__Information provided__.
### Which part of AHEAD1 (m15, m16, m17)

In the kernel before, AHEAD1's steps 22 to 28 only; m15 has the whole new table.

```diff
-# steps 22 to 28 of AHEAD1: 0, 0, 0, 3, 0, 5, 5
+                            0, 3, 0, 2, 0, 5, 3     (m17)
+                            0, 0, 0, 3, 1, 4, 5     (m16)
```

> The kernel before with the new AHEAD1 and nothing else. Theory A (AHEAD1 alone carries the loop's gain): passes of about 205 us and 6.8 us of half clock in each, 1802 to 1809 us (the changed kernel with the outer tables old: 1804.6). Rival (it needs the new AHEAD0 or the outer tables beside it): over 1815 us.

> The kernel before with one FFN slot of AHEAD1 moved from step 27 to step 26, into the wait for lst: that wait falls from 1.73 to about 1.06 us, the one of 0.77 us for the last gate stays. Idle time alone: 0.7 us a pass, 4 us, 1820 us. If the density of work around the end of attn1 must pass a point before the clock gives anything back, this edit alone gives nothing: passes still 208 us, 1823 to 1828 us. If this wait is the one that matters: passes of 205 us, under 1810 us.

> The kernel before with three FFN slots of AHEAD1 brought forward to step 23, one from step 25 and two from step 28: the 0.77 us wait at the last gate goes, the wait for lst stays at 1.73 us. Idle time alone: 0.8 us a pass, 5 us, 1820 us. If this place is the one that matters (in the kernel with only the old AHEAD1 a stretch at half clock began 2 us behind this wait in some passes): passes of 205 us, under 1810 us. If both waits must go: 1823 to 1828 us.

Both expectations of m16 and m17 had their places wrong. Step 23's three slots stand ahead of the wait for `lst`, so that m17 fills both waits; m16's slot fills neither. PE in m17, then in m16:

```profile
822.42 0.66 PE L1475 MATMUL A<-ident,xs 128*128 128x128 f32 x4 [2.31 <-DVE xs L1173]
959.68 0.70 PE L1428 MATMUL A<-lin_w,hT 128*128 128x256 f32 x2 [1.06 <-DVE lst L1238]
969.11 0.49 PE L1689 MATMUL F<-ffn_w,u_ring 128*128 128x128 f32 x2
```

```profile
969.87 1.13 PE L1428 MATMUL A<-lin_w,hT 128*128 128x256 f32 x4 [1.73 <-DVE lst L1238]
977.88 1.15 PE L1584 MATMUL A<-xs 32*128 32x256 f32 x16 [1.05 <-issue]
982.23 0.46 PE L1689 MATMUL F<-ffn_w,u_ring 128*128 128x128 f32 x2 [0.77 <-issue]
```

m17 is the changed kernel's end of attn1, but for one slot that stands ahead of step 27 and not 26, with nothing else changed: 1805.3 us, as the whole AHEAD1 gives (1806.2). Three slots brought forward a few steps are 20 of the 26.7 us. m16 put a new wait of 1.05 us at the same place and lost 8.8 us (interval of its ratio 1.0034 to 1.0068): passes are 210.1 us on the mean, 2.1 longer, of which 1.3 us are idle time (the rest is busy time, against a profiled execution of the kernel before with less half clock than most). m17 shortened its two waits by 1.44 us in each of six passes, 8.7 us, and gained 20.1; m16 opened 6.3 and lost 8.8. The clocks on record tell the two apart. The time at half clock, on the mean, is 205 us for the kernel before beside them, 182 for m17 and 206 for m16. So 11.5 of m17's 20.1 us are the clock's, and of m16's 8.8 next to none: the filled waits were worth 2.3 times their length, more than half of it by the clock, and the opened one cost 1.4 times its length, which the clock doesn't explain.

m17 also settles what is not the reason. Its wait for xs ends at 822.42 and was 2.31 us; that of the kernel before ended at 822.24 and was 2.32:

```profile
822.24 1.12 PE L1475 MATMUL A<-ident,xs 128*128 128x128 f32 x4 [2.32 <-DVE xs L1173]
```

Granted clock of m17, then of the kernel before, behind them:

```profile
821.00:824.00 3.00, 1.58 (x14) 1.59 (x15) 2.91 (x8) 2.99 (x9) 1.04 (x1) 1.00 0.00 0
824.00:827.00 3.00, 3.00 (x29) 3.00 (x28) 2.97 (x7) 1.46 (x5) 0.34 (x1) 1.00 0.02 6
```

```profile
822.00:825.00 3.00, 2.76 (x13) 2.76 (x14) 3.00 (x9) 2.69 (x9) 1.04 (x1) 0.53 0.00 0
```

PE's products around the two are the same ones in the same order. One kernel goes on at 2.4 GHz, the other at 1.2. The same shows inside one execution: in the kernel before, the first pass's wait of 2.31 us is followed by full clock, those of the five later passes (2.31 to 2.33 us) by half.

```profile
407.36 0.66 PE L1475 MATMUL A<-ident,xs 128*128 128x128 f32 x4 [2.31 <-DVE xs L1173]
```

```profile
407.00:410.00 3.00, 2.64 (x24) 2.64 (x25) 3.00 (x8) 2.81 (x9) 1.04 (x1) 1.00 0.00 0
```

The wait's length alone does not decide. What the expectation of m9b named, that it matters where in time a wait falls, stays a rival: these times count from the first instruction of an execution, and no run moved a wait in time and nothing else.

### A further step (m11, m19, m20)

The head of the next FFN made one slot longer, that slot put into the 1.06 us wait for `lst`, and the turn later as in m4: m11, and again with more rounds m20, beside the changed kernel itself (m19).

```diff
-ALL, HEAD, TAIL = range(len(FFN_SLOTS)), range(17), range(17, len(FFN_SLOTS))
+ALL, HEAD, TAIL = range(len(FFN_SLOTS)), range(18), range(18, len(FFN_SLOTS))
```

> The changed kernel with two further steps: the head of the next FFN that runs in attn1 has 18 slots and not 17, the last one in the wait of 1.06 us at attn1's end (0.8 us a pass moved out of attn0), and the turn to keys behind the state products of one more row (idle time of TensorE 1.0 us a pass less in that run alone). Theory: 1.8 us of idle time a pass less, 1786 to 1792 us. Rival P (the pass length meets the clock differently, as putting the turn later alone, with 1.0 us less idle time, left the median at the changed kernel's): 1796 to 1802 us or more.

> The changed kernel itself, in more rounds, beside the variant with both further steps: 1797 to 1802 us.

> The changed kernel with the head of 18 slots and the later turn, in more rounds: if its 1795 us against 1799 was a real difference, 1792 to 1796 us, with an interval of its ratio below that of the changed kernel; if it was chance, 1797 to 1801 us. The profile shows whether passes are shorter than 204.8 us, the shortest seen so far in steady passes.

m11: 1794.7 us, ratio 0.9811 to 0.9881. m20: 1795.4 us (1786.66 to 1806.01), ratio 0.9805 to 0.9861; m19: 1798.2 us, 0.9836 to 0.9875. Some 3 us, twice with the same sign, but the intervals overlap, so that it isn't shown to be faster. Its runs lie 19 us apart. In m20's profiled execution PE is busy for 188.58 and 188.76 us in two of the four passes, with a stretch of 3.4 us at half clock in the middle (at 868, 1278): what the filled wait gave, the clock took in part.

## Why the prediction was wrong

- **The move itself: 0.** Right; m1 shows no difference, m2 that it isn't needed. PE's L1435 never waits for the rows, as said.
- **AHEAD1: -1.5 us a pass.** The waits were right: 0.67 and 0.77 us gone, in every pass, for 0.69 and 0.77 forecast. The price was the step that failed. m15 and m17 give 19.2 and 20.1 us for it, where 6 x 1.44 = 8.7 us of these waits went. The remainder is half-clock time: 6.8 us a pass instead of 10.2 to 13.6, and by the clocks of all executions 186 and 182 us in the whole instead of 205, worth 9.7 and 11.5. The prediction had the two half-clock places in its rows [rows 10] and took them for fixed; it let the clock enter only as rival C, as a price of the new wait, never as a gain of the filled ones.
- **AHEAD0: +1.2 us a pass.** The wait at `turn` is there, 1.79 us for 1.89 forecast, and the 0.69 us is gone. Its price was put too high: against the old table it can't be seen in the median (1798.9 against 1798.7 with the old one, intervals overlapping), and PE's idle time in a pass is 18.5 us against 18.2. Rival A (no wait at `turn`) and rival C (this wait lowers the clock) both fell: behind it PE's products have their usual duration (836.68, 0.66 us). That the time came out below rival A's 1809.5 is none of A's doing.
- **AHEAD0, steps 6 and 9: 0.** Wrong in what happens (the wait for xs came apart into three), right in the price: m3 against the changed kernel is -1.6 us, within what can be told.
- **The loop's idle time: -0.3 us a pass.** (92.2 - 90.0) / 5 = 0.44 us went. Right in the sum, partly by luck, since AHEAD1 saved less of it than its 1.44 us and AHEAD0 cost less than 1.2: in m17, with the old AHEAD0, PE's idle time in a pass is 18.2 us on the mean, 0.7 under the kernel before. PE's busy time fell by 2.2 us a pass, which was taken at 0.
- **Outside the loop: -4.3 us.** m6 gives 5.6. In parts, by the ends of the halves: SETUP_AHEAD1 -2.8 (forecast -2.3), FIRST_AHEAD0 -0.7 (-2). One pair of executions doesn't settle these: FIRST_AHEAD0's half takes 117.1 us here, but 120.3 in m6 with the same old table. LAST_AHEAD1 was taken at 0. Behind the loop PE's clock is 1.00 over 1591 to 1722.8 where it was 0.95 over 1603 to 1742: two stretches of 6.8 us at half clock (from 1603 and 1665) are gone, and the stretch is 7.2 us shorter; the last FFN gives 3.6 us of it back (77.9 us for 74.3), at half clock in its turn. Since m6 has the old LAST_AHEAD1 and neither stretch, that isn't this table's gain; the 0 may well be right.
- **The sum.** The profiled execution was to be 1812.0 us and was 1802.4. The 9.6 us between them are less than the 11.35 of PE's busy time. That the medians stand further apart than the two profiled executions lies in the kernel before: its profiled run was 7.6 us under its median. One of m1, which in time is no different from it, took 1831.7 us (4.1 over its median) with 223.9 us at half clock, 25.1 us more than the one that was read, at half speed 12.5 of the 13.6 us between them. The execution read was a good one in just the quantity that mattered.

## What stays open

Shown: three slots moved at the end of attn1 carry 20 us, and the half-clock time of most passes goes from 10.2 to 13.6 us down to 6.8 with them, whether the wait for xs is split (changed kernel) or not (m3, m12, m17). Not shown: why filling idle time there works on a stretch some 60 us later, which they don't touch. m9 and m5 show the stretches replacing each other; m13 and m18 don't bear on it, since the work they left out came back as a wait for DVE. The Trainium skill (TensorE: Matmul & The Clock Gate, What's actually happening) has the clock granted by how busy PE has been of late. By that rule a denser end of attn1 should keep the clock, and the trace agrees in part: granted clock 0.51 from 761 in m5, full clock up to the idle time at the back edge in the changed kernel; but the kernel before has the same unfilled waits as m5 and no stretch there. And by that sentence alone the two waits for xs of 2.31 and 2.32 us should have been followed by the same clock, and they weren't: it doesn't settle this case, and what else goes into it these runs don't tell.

__Exercise objective__. From the listing, reproduce every line where the word "issue" is present.

__Exercise response__.
977.88 1.15 PE L1584 MATMUL A<-xs 32*128 32x256 f32 x16 [1.05 <-issue]
982.23 0.46 PE L1689 MATMUL F<-ffn_w,u_ring 128*128 128x128 f32 x2 [0.77 <-issue]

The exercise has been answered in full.